* _Task prompt_
I need all of the entries printed exactly.

* _Task material_
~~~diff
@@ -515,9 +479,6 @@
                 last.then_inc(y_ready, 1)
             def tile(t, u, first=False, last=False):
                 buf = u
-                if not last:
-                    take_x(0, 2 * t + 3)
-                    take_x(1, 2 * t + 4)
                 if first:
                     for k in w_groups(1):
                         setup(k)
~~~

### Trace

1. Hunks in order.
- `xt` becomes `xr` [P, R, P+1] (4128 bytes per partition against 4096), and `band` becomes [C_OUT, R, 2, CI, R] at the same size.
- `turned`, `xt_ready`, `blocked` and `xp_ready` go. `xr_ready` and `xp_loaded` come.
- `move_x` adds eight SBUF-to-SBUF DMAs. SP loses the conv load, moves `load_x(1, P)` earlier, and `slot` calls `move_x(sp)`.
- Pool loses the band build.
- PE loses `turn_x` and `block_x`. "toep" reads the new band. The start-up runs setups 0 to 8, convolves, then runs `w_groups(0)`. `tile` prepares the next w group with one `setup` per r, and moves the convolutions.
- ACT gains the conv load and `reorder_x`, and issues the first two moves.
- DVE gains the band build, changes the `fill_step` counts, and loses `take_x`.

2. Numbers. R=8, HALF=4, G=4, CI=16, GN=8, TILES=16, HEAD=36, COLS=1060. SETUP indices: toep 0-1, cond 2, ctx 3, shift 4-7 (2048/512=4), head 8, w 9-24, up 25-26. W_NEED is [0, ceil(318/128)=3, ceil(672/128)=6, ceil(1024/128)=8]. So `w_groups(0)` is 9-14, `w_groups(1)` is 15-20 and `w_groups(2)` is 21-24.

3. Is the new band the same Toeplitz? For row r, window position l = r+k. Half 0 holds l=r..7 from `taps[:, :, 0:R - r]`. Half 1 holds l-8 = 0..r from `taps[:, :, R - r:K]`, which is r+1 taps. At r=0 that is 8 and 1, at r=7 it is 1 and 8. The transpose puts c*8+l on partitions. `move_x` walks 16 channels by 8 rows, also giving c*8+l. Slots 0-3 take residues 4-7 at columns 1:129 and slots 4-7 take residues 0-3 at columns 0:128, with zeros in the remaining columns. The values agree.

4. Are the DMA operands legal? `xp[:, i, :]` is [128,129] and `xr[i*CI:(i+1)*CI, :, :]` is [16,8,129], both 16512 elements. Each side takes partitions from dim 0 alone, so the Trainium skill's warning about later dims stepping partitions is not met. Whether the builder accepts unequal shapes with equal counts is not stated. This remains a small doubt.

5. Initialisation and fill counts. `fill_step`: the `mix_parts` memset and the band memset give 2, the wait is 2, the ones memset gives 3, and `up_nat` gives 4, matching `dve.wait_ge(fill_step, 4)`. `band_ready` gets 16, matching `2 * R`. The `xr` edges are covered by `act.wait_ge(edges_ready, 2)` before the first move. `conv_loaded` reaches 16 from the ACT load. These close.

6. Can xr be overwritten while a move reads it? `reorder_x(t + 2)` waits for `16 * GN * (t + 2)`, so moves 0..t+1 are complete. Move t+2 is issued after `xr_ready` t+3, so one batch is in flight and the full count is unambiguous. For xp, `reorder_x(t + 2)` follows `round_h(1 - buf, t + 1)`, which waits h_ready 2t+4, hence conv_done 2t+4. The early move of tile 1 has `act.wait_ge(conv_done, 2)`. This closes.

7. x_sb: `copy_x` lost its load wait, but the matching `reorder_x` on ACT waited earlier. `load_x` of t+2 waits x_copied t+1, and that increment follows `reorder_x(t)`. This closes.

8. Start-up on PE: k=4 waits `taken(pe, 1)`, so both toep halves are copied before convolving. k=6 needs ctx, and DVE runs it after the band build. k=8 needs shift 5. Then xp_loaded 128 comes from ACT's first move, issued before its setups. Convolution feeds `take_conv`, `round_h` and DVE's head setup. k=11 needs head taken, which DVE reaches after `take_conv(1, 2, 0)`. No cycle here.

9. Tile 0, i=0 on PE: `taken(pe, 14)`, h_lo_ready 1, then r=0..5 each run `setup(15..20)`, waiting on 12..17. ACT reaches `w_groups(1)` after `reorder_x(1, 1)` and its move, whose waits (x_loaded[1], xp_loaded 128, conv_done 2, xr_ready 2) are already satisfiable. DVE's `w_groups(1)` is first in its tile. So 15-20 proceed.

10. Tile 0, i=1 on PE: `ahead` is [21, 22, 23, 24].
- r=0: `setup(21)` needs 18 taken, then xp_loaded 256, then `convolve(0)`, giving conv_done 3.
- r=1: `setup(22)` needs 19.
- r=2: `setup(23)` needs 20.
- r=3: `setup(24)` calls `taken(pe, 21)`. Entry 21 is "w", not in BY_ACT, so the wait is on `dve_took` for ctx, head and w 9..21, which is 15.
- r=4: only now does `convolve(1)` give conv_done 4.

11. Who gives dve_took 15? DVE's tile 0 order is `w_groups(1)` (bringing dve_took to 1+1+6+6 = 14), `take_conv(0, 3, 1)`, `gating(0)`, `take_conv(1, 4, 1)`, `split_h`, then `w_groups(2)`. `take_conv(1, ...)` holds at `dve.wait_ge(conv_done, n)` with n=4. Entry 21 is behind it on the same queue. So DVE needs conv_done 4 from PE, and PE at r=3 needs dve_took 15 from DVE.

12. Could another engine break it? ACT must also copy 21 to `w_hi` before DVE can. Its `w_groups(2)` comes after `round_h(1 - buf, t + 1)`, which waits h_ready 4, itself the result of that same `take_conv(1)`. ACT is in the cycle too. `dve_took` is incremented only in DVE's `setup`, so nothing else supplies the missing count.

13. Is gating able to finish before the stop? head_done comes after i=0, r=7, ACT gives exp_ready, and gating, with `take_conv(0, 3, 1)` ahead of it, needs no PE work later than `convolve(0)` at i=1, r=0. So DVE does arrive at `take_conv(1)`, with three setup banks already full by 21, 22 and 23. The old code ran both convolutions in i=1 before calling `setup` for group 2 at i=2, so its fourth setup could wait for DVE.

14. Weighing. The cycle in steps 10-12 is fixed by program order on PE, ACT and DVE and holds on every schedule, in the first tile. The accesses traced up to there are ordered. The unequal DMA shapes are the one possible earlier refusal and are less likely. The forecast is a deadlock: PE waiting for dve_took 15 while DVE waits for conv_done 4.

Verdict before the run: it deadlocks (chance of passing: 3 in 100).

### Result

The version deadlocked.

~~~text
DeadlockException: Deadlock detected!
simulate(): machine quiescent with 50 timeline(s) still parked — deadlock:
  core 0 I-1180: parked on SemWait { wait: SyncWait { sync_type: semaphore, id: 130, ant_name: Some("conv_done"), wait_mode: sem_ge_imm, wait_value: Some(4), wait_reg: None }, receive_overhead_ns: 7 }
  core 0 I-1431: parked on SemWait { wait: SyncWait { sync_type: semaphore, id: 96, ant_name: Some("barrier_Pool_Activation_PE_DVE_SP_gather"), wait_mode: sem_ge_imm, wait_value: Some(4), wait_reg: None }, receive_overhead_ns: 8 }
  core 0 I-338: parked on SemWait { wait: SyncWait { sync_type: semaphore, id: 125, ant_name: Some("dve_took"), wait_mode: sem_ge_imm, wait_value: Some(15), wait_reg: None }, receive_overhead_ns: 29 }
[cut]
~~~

* _Written response_
~~~diff
@@ -515,9 +479,6 @@
                 last.then_inc(y_ready, 1)
             def tile(t, u, first=False, last=False):
                 buf = u
-                if not last:
-                    take_x(0, 2 * t + 3)
-                    take_x(1, 2 * t + 4)
                 if first:
                     for k in w_groups(1):
                         setup(k)
~~~

### Trace

1. Hunks in order.
- `xt` becomes `xr` [P, R, P+1] (4128 bytes per partition against 4096), and `band` becomes [C_OUT, R, 2, CI, R] at the same size.
- `turned`, `xt_ready`, `blocked` and `xp_ready` go. `xr_ready` and `xp_loaded` come.
- `move_x` adds eight SBUF-to-SBUF DMAs. SP loses the conv load, moves `load_x(1, P)` earlier, and `slot` calls `move_x(sp)`.
- Pool loses the band build.
- PE loses `turn_x` and `block_x`. "toep" reads the new band. The start-up runs setups 0 to 8, convolves, then runs `w_groups(0)`. `tile` prepares the next w group with one `setup` per r, and moves the convolutions.
- ACT gains the conv load and `reorder_x`, and issues the first two moves.
- DVE gains the band build, changes the `fill_step` counts, and loses `take_x`.

2. Numbers. R=8, HALF=4, G=4, CI=16, GN=8, TILES=16, HEAD=36, COLS=1060. SETUP indices: toep 0-1, cond 2, ctx 3, shift 4-7 (2048/512=4), head 8, w 9-24, up 25-26. W_NEED is [0, ceil(318/128)=3, ceil(672/128)=6, ceil(1024/128)=8]. So `w_groups(0)` is 9-14, `w_groups(1)` is 15-20 and `w_groups(2)` is 21-24.

3. Is the new band the same Toeplitz? For row r, window position l = r+k. Half 0 holds l=r..7 from `taps[:, :, 0:R - r]`. Half 1 holds l-8 = 0..r from `taps[:, :, R - r:K]`, which is r+1 taps. At r=0 that is 8 and 1, at r=7 it is 1 and 8. The transpose puts c*8+l on partitions. `move_x` walks 16 channels by 8 rows, also giving c*8+l. Slots 0-3 take residues 4-7 at columns 1:129 and slots 4-7 take residues 0-3 at columns 0:128, with zeros in the remaining columns. The values agree.

4. Are the DMA operands legal? `xp[:, i, :]` is [128,129] and `xr[i*CI:(i+1)*CI, :, :]` is [16,8,129], both 16512 elements. Each side takes partitions from dim 0 alone, so the Trainium skill's warning about later dims stepping partitions is not met. Whether the builder accepts unequal shapes with equal counts is not stated. This remains a small doubt.

5. Initialisation and fill counts. `fill_step`: the `mix_parts` memset and the band memset give 2, the wait is 2, the ones memset gives 3, and `up_nat` gives 4, matching `dve.wait_ge(fill_step, 4)`. `band_ready` gets 16, matching `2 * R`. The `xr` edges are covered by `act.wait_ge(edges_ready, 2)` before the first move. `conv_loaded` reaches 16 from the ACT load. These close.

6. Can xr be overwritten while a move reads it? `reorder_x(t + 2)` waits for `16 * GN * (t + 2)`, so moves 0..t+1 are complete. Move t+2 is issued after `xr_ready` t+3, so one batch is in flight and the full count is unambiguous. For xp, `reorder_x(t + 2)` follows `round_h(1 - buf, t + 1)`, which waits h_ready 2t+4, hence conv_done 2t+4. The early move of tile 1 has `act.wait_ge(conv_done, 2)`. This closes.

7. x_sb: `copy_x` lost its load wait, but the matching `reorder_x` on ACT waited earlier. `load_x` of t+2 waits x_copied t+1, and that increment follows `reorder_x(t)`. This closes.

8. Start-up on PE: k=4 waits `taken(pe, 1)`, so both toep halves are copied before convolving. k=6 needs ctx, and DVE runs it after the band build. k=8 needs shift 5. Then xp_loaded 128 comes from ACT's first move, issued before its setups. Convolution feeds `take_conv`, `round_h` and DVE's head setup. k=11 needs head taken, which DVE reaches after `take_conv(1, 2, 0)`. No cycle here.

9. Tile 0, i=0 on PE: `taken(pe, 14)`, h_lo_ready 1, then r=0..5 each run `setup(15..20)`, waiting on 12..17. ACT reaches `w_groups(1)` after `reorder_x(1, 1)` and its move, whose waits (x_loaded[1], xp_loaded 128, conv_done 2, xr_ready 2) are already satisfiable. DVE's `w_groups(1)` is first in its tile. So 15-20 proceed.

10. Tile 0, i=1 on PE: `ahead` is [21, 22, 23, 24].
- r=0: `setup(21)` needs 18 taken, then xp_loaded 256, then `convolve(0)`, giving conv_done 3.
- r=1: `setup(22)` needs 19.
- r=2: `setup(23)` needs 20.
- r=3: `setup(24)` calls `taken(pe, 21)`. Entry 21 is "w", not in BY_ACT, so the wait is on `dve_took` for ctx, head and w 9..21, which is 15.
- r=4: only now does `convolve(1)` give conv_done 4.

11. Who gives dve_took 15? DVE's tile 0 order is `w_groups(1)` (bringing dve_took to 1+1+6+6 = 14), `take_conv(0, 3, 1)`, `gating(0)`, `take_conv(1, 4, 1)`, `split_h`, then `w_groups(2)`. `take_conv(1, ...)` holds at `dve.wait_ge(conv_done, n)` with n=4. Entry 21 is behind it on the same queue. So DVE needs conv_done 4 from PE, and PE at r=3 needs dve_took 15 from DVE.

12. Could another engine break it? ACT must also copy 21 to `w_hi` before DVE can. Its `w_groups(2)` comes after `round_h(1 - buf, t + 1)`, which waits h_ready 4, itself the result of that same `take_conv(1)`. ACT is in the cycle too. `dve_took` is incremented only in DVE's `setup`, so nothing else supplies the missing count.

13. Is gating able to finish before the stop? head_done comes after i=0, r=7, ACT gives exp_ready, and gating, with `take_conv(0, 3, 1)` ahead of it, needs no PE work later than `convolve(0)` at i=1, r=0. So DVE does arrive at `take_conv(1)`, with three setup banks already full by 21, 22 and 23. The old code ran both convolutions in i=1 before calling `setup` for group 2 at i=2, so its fourth setup could wait for DVE.

14. Weighing. The cycle in steps 10-12 is fixed by program order on PE, ACT and DVE and holds on every schedule, in the first tile. The accesses traced up to there are ordered. The unequal DMA shapes are the one possible earlier refusal and are less likely. The forecast is a deadlock: PE waiting for dve_took 15 while DVE waits for conv_done 4.

Verdict before the run: it deadlocks (chance of passing: 3 in 100).

### Result

The version deadlocked.

~~~text
DeadlockException: Deadlock detected!
simulate(): machine quiescent with 50 timeline(s) still parked — deadlock:
  core 0 I-1180: parked on SemWait { wait: SyncWait { sync_type: semaphore, id: 130, ant_name: Some("conv_done"), wait_mode: sem_ge_imm, wait_value: Some(4), wait_reg: None }, receive_overhead_ns: 7 }
  core 0 I-1431: parked on SemWait { wait: SyncWait { sync_type: semaphore, id: 96, ant_name: Some("barrier_Pool_Activation_PE_DVE_SP_gather"), wait_mode: sem_ge_imm, wait_value: Some(4), wait_reg: None }, receive_overhead_ns: 8 }
  core 0 I-338: parked on SemWait { wait: SyncWait { sync_type: semaphore, id: 125, ant_name: Some("dve_took"), wait_mode: sem_ge_imm, wait_value: Some(15), wait_reg: None }, receive_overhead_ns: 29 }
[cut]
~~~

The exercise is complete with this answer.